# What does the identity matrix really do?

I understand that multiplying by the identity matrix is like multiplying by 1. Why would you multiply a matrix that will only contain the same result?

Also, I'm experimenting with some OpenGL code and found some very interesting things. Like for example:

When you use setIdentity(), the image rotates slower:

Matrix.setIdentityM(mProjectionMatrix, 0);
Matrix.rotateM(mProjectionMatrix, 0, angleInDegrees, 0.0f, 0.0f, 1.0f);


But if you try to remove the setIdentity(), the image will rotate so fast... first it will rotate clockwise so fast, and then it will become slower until it stops and then it will begin to rotate counter clockwise, and then will stop again, then rotate clockwise.

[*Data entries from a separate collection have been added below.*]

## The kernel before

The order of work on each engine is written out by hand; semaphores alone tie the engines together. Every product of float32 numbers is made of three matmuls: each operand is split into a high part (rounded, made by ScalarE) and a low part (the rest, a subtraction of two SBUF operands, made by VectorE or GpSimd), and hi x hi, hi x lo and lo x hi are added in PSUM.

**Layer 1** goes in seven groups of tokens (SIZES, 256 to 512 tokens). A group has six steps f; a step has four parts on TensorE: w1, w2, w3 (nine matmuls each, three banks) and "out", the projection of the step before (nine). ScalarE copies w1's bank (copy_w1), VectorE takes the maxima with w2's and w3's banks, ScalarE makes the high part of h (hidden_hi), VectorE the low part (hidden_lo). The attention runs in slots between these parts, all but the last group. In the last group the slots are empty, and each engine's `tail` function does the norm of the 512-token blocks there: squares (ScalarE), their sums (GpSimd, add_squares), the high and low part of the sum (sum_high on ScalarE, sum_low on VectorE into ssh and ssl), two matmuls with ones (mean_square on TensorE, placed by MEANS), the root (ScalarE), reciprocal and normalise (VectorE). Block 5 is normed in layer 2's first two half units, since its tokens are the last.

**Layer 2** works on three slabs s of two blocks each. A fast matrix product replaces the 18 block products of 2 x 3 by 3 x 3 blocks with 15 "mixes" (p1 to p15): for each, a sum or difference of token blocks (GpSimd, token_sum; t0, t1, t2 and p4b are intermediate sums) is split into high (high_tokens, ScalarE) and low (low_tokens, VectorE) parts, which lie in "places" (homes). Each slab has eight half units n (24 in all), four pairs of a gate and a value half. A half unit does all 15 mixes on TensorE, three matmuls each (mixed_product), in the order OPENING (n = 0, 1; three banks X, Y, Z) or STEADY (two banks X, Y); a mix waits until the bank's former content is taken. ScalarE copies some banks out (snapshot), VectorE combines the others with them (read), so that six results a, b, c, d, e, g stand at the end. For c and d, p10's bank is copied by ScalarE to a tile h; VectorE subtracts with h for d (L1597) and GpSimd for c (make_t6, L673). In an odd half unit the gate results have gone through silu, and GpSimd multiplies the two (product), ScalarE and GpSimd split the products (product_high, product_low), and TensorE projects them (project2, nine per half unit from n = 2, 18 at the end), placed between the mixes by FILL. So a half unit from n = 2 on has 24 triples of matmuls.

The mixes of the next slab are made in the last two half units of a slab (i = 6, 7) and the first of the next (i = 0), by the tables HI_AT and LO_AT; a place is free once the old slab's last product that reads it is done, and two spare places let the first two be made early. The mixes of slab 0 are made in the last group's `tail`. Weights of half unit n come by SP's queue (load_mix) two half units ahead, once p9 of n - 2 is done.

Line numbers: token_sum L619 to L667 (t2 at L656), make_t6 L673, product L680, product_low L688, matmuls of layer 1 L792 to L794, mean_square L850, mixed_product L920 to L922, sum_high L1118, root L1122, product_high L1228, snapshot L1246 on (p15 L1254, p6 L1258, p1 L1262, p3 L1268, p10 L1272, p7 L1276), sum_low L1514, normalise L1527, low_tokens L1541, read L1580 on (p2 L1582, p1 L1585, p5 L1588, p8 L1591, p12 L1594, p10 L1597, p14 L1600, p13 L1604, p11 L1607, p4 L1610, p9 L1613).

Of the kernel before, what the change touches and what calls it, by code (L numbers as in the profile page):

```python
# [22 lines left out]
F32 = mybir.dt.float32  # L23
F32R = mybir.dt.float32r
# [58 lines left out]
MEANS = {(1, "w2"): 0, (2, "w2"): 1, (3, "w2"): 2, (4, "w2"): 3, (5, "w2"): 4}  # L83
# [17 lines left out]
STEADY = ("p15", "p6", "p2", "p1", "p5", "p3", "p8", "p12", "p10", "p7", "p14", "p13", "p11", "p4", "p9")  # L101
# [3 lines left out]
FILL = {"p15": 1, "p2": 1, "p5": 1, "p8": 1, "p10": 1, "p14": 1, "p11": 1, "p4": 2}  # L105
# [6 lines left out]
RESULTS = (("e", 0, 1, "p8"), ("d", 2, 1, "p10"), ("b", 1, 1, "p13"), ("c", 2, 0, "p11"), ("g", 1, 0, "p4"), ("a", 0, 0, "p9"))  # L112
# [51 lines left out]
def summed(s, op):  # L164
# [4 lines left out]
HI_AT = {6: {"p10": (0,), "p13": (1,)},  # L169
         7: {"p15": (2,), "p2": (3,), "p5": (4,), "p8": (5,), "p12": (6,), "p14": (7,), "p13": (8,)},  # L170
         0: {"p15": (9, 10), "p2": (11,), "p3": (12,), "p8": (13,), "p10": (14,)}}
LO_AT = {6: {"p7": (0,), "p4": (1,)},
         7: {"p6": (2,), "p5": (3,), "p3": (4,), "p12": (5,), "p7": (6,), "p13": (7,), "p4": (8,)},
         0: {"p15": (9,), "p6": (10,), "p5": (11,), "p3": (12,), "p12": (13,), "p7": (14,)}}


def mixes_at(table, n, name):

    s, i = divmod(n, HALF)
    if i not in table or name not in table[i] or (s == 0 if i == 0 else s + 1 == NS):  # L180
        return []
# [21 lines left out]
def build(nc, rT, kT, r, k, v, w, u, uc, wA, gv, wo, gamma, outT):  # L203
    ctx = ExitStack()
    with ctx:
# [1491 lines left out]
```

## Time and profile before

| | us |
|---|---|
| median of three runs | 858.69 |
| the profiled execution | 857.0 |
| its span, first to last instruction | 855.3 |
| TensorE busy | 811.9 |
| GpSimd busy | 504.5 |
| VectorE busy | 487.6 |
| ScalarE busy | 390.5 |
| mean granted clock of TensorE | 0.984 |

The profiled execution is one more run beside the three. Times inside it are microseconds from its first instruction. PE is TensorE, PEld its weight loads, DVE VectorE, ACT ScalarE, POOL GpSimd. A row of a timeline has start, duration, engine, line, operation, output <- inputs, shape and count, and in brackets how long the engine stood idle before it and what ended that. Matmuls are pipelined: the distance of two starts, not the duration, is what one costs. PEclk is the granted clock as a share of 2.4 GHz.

I really don't understand how the identity matrix affects them despite multiplying by 1.

Can someone explain to me what's going on?

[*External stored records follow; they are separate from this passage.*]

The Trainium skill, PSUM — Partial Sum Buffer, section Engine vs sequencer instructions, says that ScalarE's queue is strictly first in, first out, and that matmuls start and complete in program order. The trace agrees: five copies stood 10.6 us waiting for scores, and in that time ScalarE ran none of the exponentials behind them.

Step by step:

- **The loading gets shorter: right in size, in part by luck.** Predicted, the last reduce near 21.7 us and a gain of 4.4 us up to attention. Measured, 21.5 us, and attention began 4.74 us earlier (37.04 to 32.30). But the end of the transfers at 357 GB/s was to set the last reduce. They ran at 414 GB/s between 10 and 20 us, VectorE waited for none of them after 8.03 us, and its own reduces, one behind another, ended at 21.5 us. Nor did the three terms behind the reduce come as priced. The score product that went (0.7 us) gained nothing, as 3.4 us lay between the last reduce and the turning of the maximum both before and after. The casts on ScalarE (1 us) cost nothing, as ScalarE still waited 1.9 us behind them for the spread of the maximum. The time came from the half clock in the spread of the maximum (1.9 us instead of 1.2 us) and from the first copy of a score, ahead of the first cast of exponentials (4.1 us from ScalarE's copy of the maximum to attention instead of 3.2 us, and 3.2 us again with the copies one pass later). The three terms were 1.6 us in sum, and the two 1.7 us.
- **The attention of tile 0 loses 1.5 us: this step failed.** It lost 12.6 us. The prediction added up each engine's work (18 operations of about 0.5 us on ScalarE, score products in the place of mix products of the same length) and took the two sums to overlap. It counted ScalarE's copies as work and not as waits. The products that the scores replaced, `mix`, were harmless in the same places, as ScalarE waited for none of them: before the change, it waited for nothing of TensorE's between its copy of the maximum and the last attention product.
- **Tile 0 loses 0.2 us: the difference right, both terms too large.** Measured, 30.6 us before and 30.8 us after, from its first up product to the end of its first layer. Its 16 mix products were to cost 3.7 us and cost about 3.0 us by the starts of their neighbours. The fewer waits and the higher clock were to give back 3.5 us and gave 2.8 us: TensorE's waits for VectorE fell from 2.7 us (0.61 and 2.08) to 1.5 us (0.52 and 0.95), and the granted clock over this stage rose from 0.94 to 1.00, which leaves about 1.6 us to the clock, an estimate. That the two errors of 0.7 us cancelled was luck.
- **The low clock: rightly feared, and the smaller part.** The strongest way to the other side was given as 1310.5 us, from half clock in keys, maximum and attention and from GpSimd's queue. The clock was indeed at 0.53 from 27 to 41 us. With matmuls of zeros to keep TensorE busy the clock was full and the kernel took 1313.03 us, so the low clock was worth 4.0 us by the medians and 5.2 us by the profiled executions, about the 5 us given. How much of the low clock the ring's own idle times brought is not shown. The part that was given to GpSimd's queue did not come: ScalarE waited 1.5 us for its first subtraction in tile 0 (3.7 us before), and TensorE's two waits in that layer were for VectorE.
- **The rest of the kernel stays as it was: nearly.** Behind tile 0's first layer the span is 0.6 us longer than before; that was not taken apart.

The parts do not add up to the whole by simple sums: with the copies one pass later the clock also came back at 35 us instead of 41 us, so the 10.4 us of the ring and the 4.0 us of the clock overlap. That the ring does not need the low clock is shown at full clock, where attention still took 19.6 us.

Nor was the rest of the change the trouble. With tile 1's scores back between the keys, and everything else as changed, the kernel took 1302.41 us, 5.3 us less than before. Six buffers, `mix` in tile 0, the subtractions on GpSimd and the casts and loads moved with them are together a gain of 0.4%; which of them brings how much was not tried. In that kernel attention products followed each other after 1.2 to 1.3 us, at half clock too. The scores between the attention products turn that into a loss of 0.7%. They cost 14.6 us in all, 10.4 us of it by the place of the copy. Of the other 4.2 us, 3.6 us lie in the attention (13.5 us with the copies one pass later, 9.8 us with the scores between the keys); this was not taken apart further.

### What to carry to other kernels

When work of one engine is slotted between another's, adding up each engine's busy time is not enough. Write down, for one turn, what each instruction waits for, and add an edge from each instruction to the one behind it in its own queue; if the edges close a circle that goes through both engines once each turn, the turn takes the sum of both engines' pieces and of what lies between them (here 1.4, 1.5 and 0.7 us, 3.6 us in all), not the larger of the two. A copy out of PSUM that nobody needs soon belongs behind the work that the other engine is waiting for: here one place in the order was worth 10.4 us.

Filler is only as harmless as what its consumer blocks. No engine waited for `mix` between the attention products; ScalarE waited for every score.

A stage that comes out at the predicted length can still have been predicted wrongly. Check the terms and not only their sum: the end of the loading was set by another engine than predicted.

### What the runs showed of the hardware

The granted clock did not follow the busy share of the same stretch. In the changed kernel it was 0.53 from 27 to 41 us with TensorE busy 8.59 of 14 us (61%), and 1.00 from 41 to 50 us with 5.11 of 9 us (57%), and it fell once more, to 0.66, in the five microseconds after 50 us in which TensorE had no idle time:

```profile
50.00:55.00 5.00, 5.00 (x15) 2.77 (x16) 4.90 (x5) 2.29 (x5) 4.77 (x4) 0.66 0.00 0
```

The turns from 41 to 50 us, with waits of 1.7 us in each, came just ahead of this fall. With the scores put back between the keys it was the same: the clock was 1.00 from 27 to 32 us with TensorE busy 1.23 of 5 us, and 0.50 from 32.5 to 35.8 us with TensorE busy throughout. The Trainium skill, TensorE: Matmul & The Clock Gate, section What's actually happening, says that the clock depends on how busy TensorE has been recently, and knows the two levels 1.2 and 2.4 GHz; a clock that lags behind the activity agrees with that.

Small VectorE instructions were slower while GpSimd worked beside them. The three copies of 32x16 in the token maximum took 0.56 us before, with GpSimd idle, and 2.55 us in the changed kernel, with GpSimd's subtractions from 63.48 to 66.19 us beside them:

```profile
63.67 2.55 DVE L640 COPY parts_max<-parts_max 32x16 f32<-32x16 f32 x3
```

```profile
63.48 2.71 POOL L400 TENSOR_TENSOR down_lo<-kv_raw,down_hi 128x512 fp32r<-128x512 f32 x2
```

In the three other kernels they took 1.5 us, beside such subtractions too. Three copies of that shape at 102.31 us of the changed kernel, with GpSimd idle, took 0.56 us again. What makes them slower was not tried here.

Here is the tutorial I am following.

TL; DR: If you multiply stuff together, you need to start with a 1

Forget about matrices for a second, let's talk about numbers. Suppose to rotate by 90, you multiply by 90. So

P' = 90*P

Now you do other transforms - a rotation R, a translation T, a scale S and so on. So

P' = T*R*S*P

Since you will apply all these transforms to a lot of points, you want to precompute them into a single transform so you can apply it many times.

M = T*R*S

P1' = P1*M

P2' = P2*M

and so on.

Now OpenGL has the concept of the "current transform" M. The way you construct M is by multiplying stuff into it, something like this

M = S

M = R*M

M = T*M

So there are two operations you can do on the current transform: set it to something (M = S) or multiply it by something (M = R*M). So you'd need several sets of functions, like setScale and multiplyByScale, setRotation and multiplyByRotation, and so on.

OR you can have a single setIdentity that sets M = 1, and then you only need the functions that multiply the other transforms over it:

M = 1

M = S*M

M = R*M

M = T*M

So let's go back to your example.

Matrix.setIdentityM(mProjectionMatrix, 0);


This sets the current transform to identity (1)...

Matrix.rotateM(mProjectionMatrix, 0, angleInDegrees, 0.0f, 0.0f, 1.0f);


...and this multiplies the current transform by a rotation matrix.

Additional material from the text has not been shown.